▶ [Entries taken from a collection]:
■ ■ ■ ■ ■ ■ ■

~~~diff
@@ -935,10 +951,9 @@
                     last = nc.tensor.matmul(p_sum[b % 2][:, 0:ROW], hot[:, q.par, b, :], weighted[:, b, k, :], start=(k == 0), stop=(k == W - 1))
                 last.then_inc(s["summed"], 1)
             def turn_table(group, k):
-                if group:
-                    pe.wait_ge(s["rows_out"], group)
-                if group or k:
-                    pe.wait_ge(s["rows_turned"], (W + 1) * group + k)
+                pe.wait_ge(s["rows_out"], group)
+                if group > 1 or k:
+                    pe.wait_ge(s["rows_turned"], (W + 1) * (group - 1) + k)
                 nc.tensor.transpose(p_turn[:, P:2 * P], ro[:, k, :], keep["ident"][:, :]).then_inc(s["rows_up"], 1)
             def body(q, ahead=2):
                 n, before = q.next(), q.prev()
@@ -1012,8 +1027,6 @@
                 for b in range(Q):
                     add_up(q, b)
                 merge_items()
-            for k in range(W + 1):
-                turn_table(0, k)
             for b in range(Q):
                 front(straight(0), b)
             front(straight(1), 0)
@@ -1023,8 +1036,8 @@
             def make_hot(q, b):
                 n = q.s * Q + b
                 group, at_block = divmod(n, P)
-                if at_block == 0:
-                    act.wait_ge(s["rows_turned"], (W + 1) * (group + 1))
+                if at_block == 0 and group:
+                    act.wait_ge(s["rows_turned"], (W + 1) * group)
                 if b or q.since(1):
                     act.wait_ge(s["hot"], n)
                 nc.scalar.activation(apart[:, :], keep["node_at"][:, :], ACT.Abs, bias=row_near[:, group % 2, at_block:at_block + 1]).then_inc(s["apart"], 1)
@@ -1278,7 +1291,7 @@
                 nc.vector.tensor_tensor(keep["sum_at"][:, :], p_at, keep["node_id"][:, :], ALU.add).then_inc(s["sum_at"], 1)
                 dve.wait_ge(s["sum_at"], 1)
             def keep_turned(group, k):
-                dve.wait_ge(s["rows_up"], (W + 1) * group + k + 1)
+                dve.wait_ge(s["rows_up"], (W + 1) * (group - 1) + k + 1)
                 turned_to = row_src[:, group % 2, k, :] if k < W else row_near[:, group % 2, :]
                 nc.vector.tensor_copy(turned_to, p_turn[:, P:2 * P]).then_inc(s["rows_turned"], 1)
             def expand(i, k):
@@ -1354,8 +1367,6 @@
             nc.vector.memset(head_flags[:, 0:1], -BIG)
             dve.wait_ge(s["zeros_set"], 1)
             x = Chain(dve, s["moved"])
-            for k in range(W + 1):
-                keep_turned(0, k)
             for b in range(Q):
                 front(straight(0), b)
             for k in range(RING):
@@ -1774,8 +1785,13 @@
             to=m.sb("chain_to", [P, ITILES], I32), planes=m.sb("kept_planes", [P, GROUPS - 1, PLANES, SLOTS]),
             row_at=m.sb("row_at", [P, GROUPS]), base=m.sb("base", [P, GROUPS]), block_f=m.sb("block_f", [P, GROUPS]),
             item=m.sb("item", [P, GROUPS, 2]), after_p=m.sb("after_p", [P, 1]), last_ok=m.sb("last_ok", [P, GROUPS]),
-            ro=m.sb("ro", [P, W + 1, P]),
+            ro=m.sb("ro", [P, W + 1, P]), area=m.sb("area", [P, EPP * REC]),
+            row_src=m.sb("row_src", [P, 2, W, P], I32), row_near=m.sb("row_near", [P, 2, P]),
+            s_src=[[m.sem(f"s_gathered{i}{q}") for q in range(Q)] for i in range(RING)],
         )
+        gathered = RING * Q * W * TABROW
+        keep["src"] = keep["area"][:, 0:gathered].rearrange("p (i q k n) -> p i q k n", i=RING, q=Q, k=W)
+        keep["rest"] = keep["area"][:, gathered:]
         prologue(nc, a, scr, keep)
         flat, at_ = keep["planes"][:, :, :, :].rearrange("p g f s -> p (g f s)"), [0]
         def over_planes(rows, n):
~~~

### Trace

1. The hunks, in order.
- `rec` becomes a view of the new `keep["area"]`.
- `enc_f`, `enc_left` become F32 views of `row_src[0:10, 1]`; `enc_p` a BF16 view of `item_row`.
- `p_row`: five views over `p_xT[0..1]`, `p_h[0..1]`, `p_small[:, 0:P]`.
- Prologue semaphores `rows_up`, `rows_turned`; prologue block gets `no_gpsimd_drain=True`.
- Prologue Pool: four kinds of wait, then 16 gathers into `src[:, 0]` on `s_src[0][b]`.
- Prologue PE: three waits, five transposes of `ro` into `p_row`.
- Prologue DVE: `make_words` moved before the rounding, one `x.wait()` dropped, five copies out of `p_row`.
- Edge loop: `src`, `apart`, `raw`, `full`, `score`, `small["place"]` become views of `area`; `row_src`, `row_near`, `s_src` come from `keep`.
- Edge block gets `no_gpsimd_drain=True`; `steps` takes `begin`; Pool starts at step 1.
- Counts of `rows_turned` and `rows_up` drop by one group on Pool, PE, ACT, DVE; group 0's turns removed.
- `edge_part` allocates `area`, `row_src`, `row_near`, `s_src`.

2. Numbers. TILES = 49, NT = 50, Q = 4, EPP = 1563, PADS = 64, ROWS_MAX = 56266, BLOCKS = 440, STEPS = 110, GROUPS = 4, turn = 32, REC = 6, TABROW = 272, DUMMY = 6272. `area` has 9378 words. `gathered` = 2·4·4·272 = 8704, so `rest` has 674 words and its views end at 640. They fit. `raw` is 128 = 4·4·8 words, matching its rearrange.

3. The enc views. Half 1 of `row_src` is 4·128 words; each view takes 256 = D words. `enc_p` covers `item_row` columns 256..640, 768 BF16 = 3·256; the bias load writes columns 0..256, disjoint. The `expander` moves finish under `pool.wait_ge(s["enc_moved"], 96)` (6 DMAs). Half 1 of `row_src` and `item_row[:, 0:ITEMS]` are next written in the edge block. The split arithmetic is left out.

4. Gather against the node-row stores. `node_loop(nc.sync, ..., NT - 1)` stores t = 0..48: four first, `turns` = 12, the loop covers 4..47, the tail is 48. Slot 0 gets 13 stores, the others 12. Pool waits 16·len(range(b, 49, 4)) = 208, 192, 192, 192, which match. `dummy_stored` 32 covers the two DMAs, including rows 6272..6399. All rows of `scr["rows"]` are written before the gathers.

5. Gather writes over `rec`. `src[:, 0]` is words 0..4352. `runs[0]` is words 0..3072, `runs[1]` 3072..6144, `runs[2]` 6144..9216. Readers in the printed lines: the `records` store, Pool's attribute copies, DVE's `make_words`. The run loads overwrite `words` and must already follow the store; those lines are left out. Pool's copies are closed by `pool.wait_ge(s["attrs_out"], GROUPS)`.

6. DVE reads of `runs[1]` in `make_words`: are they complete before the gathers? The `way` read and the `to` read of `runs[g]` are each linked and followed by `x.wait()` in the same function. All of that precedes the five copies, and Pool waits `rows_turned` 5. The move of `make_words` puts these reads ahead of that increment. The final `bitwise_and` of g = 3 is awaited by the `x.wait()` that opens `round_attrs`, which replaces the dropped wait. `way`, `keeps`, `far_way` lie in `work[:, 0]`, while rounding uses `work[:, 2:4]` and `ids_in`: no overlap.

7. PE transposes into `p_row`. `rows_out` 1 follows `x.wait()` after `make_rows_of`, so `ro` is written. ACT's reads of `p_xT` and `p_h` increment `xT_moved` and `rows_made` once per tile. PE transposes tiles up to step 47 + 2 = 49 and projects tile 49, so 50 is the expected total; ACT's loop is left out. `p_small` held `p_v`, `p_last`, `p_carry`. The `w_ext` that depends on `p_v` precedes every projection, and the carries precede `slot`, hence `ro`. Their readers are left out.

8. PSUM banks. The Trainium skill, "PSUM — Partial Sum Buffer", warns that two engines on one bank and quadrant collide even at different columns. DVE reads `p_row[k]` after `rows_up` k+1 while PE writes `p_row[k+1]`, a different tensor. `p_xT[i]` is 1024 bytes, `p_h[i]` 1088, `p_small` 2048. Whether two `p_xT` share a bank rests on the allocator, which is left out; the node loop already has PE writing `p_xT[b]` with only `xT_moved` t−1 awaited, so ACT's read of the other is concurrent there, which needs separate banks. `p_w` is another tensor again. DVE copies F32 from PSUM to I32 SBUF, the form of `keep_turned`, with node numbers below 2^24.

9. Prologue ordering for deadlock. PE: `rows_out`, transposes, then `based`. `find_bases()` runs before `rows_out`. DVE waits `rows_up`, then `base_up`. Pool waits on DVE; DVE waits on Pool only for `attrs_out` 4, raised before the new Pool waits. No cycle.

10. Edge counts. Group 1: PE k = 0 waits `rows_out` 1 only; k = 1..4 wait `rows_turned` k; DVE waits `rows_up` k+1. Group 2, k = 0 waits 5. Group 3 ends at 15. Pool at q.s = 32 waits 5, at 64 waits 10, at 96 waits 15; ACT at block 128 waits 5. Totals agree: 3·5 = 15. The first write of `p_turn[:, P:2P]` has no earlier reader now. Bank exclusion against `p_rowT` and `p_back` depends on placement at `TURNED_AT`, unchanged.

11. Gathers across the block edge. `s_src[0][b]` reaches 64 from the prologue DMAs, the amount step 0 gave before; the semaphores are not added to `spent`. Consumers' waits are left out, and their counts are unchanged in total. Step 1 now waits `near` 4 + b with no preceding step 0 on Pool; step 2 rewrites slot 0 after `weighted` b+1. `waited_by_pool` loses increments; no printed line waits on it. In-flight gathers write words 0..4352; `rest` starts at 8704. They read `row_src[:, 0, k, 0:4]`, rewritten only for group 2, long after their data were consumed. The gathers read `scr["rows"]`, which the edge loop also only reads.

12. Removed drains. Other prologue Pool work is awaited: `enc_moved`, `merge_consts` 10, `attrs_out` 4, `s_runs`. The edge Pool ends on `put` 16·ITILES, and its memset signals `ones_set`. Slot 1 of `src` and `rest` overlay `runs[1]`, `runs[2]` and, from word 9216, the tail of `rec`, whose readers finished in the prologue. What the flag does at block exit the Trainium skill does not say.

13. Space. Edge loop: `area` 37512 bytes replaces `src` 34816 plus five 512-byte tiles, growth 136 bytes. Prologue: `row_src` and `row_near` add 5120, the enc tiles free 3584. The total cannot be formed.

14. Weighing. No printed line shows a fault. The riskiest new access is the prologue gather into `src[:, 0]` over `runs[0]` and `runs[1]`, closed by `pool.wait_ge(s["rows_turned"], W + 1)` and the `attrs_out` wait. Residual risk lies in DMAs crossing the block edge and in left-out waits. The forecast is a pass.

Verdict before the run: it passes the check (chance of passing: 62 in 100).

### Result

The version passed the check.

■ ■ ■ ■ ■ ■ ■

▶ [PROBLEM DESCRIPTION]: Count the lines above that contain "semaphores" and reply with the figure alone.

▶ [RESPONSE TO THIS EXERCISE]: 2